Find each line of the material below in which the word "Copy" occurs, and return it.

▼▼▼

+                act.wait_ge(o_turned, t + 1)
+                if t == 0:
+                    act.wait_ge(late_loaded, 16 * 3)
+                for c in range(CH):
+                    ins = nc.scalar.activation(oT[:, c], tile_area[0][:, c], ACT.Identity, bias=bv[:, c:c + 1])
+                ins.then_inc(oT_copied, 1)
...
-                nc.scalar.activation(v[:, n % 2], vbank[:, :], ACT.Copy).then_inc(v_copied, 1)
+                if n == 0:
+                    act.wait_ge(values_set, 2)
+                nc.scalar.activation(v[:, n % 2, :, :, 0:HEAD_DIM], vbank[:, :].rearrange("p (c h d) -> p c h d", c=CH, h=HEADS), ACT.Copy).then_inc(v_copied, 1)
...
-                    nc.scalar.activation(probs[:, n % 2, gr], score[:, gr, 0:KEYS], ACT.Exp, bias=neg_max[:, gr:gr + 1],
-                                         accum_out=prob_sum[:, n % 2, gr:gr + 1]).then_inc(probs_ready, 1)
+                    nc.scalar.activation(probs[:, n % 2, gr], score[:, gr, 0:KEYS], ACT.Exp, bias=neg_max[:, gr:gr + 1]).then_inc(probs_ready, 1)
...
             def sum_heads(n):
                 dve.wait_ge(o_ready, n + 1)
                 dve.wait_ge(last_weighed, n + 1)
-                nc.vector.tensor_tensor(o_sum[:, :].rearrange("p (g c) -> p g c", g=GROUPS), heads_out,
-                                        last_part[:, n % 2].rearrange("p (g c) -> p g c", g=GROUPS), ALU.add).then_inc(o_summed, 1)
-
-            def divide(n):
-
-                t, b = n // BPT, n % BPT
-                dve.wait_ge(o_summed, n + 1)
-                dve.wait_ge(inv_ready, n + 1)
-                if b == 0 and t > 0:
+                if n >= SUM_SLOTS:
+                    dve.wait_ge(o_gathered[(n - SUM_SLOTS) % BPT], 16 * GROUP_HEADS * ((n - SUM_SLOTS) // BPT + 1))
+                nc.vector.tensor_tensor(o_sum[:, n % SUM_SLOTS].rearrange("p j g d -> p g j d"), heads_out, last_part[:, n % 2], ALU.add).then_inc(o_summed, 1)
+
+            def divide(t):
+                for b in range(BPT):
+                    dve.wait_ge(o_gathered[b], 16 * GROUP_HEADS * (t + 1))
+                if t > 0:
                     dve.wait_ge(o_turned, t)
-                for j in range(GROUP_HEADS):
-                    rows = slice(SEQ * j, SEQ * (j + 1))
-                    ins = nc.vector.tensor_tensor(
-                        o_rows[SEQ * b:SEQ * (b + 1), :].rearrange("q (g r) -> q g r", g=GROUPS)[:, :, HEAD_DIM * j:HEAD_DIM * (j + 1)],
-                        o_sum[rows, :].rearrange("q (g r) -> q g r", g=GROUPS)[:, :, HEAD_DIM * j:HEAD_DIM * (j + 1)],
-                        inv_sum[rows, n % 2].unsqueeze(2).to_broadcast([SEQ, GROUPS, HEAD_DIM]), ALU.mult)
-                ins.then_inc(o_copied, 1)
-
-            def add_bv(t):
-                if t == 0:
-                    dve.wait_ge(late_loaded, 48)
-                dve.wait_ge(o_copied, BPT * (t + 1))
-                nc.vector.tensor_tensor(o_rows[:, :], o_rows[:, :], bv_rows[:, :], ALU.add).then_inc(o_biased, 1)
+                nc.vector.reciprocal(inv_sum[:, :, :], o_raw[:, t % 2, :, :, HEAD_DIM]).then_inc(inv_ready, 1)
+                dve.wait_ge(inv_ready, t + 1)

▲▲▲

Exercise result>
-                nc.scalar.activation(v[:, n % 2], vbank[:, :], ACT.Copy).then_inc(v_copied, 1)
+                nc.scalar.activation(v[:, n % 2, :, :, 0:HEAD_DIM], vbank[:, :].rearrange("p (c h d) -> p c h d", c=CH, h=HEADS), ACT.Copy).then_inc(v_copied, 1)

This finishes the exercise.